Regulations implementing this decision will be made shortly.

Local Government Act 1999

Mr. Barron: To ask the Secretary of State for the Environment, Transport and the Regions when he expects to publish guidance to best value authorities on how they might meet the requirements of Part I of the Local Government Act 1999; and if he will make a statement. [102850]

Ms Armstrong: I am publishing today statutory guidance under the provisions of sections 5 and 6 of the Local Government Act 1999 and other guidance on how authorities should carry out their responsibilities under part I of the Act.

Best Value has a key role to play in modernising local government. It will drive up standards, encourage innovation and promote competition. It will make a vital difference to the quality and effectiveness of local services and put local people first. The guidance will help local authorities implement Best Value, beginning with the publication of their Best Value Performance Plans on 31 March 2000. It follows widespread consultation with local government, the Trades Union Congress, the Confederation of British Industry and other key partners.

Copies of this guidance, DETR Circular 10-99, are being placed in the Libraries of both Houses, together with a list of the respondents.

Housing Standards

Angela Smith: To ask the Secretary of State for the Environment, Transport and the Regions what plans he has to replace the housing fitness standard with a health and safety based rating system. [102881]

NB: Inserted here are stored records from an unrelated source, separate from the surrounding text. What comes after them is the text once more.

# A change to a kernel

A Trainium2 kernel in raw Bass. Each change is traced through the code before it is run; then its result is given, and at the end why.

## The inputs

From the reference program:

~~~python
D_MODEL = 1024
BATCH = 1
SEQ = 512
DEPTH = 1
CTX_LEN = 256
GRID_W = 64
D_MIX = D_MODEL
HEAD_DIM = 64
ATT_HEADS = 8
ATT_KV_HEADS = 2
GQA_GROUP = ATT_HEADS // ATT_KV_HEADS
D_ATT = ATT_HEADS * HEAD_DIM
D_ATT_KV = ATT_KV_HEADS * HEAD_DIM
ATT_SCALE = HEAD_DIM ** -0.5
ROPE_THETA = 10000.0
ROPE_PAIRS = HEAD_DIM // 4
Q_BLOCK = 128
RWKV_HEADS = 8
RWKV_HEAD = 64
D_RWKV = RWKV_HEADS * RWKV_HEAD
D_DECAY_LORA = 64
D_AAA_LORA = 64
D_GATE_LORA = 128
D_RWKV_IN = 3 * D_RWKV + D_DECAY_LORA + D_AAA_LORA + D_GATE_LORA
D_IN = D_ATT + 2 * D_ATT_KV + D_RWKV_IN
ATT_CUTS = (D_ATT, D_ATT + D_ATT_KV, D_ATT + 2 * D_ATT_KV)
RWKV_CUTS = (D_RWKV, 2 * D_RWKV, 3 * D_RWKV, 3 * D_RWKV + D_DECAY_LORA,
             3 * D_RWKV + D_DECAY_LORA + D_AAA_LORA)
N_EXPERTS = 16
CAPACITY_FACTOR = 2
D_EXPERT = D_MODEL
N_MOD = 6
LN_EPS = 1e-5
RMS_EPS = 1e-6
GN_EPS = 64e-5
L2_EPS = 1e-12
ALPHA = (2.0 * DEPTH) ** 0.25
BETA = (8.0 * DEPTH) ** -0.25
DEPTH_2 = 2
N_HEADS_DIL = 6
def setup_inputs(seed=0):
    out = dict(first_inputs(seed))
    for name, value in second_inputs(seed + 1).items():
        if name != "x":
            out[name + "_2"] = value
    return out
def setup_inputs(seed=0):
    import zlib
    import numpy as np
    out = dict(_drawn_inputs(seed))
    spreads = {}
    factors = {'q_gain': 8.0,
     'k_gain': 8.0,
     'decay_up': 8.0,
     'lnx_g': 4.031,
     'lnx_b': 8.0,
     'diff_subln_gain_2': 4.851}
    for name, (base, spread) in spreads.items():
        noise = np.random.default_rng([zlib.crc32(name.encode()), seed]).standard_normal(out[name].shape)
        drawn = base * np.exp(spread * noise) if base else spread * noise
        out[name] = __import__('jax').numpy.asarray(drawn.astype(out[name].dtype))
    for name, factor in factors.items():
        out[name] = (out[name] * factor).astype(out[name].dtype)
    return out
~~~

Mr. Raynsford: The Government remain committed to developing a rating system as a replacement for the current housing fitness standard. The basic principles of the system are now well established and have received widespread support. Additional piloting with local authorities is being carried out and the consultants' report is now expected in February or March. If we are satisfied that the system will be both robust and practical we will aim to roll it out from next Spring. This would allow time for a training programme for environmental health officers to be set up and enable local authorities to adopt the principles of the new system in parallel with the existing fitness regime. Enforcement action based on the new system would require primary legislation. I hope to bring forward legislation at the earliest opportunity.